Other jobs require full data sets to have a finer granularity of distinction and a high level of accuracy. For instance, looking for a particular car associated with an Amber Alert.
The Data-Heavy SAR
One critical job that requires the processing of massive amounts of data is synthetic aperture radar (SAR). According to NASA, “SAR is a type of active data collection where a sensor produces its own energy and then records the amount of that energy reflected back after interacting with the Earth.” This is done with finely tuned radar and can be used to create high-resolution, two-dimensional images or three-dimensional reconstructions of objects, such as landscapes. The field of view and resolution can be modified by the frequency of the samples and the number of samples in a time window.
SAR is breakthrough technology because, unlike an aircraft-mounted or satellite-mounted optical camera, it can capture images at night and see through clouds and smoke(see figure). This makes SAR more effective for a number of use cases, including volcano, earthquake, and fire monitoring; oceanography; treaty adherence; and military surveillance.

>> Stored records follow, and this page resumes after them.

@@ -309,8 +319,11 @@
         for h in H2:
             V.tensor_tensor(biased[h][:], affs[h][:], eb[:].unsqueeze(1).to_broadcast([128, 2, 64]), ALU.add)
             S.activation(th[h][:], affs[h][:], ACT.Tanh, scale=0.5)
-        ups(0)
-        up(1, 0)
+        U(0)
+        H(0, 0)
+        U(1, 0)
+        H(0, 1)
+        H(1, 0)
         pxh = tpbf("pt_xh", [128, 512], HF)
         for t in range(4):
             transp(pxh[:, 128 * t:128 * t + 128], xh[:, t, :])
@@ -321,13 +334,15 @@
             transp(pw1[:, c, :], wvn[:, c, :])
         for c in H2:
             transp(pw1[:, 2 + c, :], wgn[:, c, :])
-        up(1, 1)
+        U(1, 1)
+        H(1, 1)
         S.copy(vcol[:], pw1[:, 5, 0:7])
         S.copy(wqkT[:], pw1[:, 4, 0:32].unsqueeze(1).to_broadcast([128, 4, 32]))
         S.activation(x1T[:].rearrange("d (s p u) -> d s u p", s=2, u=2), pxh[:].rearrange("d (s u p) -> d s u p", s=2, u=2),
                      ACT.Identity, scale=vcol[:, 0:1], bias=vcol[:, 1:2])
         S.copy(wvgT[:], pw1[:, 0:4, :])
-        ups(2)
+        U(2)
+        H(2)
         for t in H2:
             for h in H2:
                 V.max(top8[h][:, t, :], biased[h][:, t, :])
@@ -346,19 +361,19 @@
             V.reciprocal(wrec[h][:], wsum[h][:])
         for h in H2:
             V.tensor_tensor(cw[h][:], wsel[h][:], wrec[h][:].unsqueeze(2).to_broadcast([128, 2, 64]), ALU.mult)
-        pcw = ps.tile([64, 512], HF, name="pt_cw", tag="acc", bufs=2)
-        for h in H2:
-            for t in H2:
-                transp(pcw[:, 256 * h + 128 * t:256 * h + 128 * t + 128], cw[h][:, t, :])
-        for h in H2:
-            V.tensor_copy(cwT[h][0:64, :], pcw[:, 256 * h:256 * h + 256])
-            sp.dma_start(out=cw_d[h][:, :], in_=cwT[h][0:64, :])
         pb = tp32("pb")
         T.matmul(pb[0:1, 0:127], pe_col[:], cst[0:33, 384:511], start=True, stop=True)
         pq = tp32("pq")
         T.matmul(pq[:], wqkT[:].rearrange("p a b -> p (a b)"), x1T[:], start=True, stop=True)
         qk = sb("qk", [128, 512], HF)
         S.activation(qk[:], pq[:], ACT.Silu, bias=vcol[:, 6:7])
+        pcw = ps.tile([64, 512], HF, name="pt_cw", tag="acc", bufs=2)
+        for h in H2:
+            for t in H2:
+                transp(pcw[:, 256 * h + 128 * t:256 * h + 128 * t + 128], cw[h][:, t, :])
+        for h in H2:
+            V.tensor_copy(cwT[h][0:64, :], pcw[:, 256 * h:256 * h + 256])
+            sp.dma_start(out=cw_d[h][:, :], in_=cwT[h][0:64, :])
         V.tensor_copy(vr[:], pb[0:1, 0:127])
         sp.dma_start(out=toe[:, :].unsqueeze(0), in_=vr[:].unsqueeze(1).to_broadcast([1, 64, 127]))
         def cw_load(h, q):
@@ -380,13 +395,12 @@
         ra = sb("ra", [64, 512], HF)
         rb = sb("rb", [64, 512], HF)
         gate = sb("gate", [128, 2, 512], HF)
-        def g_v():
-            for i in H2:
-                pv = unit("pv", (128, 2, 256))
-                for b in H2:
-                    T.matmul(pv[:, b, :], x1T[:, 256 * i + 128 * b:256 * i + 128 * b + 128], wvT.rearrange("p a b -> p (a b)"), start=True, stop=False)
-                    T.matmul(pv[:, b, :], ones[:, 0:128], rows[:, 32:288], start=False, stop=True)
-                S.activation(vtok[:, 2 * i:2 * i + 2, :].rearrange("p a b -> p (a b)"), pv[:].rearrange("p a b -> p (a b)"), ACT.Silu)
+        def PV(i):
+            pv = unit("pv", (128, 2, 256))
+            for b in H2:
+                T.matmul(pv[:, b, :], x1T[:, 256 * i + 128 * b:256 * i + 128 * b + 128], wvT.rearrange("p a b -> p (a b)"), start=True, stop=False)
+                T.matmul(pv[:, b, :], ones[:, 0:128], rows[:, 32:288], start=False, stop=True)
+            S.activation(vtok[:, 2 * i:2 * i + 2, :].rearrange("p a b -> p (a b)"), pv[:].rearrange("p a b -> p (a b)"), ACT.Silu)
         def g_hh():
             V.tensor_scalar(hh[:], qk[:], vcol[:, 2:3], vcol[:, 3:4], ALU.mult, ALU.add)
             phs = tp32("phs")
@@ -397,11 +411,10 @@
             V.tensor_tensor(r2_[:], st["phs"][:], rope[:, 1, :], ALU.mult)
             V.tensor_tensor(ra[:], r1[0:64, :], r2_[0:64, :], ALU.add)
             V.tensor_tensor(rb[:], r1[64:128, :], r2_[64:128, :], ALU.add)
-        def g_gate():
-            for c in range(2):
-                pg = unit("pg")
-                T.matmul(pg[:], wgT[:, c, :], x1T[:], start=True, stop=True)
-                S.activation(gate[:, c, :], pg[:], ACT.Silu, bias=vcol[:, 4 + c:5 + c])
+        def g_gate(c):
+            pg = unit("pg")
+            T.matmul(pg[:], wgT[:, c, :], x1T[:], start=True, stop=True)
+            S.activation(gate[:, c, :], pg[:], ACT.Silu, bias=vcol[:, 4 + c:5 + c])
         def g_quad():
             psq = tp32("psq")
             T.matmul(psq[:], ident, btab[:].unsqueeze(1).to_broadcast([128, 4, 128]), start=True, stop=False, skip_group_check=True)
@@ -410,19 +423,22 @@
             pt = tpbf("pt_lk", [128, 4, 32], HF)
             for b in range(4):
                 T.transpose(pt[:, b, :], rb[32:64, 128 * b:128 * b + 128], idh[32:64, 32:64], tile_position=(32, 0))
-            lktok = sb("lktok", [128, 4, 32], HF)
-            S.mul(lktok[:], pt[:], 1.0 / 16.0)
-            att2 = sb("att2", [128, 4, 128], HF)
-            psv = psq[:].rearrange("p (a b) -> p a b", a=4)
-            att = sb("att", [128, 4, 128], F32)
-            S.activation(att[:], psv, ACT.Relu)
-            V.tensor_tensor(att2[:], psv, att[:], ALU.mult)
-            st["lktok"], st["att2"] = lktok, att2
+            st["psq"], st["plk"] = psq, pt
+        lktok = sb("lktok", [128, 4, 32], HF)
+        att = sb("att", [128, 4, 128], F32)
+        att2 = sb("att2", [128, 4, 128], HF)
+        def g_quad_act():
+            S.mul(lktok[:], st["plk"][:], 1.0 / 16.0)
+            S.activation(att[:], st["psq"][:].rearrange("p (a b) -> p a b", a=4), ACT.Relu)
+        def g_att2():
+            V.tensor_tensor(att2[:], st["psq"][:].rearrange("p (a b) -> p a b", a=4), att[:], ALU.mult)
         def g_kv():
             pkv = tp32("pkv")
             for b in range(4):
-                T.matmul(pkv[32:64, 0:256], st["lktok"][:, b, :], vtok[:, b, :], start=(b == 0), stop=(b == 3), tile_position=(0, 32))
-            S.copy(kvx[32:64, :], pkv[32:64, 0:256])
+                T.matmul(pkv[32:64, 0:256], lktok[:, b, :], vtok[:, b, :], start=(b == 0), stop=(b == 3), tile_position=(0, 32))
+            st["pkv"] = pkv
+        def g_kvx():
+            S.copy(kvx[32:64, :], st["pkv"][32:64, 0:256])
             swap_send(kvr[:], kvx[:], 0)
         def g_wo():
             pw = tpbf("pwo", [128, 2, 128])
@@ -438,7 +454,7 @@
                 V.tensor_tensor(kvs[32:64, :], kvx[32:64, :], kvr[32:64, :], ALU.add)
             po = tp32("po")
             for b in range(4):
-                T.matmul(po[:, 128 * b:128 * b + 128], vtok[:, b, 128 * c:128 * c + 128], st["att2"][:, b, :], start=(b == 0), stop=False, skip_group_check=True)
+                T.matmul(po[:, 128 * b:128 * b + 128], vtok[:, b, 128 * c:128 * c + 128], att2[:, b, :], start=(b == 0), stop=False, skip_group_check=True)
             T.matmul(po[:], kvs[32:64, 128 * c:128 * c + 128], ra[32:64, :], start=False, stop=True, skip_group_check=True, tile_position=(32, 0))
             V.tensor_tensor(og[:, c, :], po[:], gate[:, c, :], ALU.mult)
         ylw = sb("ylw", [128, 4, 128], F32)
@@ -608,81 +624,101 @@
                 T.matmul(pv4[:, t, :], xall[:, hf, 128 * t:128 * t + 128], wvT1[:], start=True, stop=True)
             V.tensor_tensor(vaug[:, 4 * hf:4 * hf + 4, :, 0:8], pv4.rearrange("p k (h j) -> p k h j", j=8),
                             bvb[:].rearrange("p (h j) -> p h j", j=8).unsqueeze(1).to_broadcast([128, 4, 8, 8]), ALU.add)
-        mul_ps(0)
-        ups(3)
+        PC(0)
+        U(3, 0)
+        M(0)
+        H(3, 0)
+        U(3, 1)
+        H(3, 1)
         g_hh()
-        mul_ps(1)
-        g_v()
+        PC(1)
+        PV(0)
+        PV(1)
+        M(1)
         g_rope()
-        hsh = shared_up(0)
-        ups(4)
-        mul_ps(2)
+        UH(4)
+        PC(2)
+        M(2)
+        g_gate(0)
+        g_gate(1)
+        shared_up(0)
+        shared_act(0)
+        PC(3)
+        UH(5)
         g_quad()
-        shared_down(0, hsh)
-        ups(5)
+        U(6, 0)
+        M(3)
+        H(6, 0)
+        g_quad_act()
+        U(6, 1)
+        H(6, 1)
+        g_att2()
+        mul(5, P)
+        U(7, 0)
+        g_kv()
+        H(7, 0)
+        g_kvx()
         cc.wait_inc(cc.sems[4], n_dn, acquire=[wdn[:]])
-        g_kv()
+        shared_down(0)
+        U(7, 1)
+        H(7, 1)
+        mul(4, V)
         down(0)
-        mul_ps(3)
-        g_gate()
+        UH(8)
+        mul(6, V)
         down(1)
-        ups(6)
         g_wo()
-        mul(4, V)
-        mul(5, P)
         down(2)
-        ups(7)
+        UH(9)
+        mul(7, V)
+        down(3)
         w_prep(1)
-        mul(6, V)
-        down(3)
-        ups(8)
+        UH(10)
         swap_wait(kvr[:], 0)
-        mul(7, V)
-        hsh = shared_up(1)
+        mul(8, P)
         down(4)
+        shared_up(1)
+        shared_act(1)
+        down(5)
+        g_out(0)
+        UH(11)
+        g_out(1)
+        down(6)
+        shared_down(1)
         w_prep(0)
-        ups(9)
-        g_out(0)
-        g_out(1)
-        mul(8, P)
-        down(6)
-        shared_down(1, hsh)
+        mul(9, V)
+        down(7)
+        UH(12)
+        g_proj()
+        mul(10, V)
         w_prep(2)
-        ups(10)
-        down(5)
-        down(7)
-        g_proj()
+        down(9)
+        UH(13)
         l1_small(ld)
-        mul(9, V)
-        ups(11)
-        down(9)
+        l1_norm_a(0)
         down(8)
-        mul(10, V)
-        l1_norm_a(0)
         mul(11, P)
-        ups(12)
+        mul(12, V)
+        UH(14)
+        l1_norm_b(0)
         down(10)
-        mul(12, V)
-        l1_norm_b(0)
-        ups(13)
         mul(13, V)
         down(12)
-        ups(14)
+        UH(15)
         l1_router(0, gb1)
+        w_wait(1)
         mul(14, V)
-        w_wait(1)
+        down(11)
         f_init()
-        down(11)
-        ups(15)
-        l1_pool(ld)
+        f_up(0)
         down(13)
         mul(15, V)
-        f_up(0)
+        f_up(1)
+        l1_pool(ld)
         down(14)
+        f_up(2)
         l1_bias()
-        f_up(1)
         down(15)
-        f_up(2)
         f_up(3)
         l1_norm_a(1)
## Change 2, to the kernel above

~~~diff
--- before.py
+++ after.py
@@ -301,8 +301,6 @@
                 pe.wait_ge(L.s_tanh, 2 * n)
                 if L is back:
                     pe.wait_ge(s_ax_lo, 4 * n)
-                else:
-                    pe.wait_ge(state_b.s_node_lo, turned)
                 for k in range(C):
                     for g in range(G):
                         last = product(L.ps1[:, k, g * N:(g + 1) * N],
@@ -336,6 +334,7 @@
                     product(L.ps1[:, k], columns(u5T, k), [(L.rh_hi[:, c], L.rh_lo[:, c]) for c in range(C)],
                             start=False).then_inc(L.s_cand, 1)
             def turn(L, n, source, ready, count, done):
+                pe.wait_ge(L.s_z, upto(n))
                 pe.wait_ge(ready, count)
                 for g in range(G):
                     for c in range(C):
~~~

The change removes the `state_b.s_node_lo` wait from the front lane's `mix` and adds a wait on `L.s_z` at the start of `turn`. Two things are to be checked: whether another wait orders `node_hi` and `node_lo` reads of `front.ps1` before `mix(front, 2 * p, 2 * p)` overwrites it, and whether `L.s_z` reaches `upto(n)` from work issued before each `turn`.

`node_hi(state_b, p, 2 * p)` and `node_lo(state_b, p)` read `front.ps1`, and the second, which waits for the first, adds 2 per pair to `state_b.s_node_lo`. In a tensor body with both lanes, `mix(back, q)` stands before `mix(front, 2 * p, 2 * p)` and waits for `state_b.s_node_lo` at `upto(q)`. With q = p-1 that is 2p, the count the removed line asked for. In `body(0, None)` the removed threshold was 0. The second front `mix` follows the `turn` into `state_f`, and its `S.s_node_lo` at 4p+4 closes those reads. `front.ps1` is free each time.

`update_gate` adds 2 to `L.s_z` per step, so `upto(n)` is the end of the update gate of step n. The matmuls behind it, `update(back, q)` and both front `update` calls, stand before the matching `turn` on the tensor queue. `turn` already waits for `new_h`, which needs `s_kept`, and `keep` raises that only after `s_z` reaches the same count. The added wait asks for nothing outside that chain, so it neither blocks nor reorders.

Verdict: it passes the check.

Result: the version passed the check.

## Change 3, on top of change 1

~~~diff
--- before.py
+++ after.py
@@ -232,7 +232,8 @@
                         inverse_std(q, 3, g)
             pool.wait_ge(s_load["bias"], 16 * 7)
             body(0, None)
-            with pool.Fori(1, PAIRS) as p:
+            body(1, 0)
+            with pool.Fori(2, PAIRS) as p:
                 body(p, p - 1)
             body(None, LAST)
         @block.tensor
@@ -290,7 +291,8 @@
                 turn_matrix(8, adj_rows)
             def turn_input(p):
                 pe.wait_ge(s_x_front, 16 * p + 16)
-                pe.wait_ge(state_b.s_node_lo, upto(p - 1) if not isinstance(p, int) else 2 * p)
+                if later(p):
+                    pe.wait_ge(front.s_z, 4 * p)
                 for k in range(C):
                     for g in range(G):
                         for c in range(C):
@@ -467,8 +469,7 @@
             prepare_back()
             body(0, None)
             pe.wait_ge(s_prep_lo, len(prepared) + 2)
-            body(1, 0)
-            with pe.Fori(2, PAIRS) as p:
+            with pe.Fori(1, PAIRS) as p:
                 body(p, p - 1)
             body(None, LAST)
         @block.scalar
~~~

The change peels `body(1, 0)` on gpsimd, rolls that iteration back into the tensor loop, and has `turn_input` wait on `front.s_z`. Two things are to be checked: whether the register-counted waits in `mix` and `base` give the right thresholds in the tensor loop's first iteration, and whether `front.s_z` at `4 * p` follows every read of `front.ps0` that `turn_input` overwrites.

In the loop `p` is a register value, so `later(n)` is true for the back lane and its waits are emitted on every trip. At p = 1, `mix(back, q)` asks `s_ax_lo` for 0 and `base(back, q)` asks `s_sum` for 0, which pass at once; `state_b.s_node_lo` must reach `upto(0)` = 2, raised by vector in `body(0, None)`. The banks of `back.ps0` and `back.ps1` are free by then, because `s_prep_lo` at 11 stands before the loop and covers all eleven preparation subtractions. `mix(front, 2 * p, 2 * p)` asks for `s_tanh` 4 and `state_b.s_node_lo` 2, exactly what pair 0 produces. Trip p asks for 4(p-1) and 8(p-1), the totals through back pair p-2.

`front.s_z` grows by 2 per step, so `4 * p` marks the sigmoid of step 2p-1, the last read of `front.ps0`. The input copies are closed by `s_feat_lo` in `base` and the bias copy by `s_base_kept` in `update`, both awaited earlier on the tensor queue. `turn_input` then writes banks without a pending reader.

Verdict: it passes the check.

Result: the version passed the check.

The problem, though, is that SAR collects massive amounts of data as it scans the Earth. This can be from an airplane-mounted system or from a satellite. What generally happens on a SAR mission is that a plane or satellite captures samples from the desired location and that data is processed over a period of days or weeks.
GSIestimates that to process a 5- × 5-Km sample at 0.5-m resolution in one second, a CPU data center would require 23 cabinets of Xeon-Gold-based servers. GPUs can speed up the processing. However, the estimate is that it would take five cabinets of NVIDIA V-100 GPUs to process the SAR data in one second.
Paradigm Shift: Real-Time Data at the Edge
Why is real-time intelligence so important? Say you’re flying over a forest and using SAR to take images of the ground below. Lightning has struck the ground a few hours before and you’re looking for signs of smoke or smoldering branches. If the data needs to be returned to base and it takes days to process and run anomaly detection, that could be too late.
However, if you’re able to immediately determine there’s something unusual, then do a second higher-resolution pass and immediately conclude that a tiny area in your field of view is really smoldering, you can take corrective action right away and possibly prevent a wildfire, such as the Windy Fire that started in California from lightning.
The real paradigm shift is moving to real-time data processing and analysis at the edge. That’s where GSI’s new Gemini APU comes in. This custom processor can accelerate similarity search for a broad range of applications, and some pre-processing and data processing workloads such as SAR.
The APU is based on a new architecture that can perform as a memory and compute-in-memory on a single chip, which is optimized for real-time query-by-query inference on massive amounts of trained data. The GSI APU can complete the above-mentioned SAR processing in one second in a 1/3-sized cabinet.
Why is this a paradigm shift? Because of its portable size—drawing 1.2 kW/hr, it can be powered and run real-time workloads in an airplane, or a vehicle, or in an edge server at a medical center. Going back to our earlier comparison of CPUs and GPUs, even in a data center over a five-year period, the utilization versus the APU would be (accounting equal multiplier rate also for facility overhead) like that shown in thetable.
The great promise of IoT is to change behavior for the better. That only starts to happen when we can use IoT data to make intelligent decisions in a matter of seconds, not days or weeks. And once we get true intelligence from data, we can start to use it in ways to make life better, safer, and more convenient for everyone. That’s when IoT becomes a real game-changer.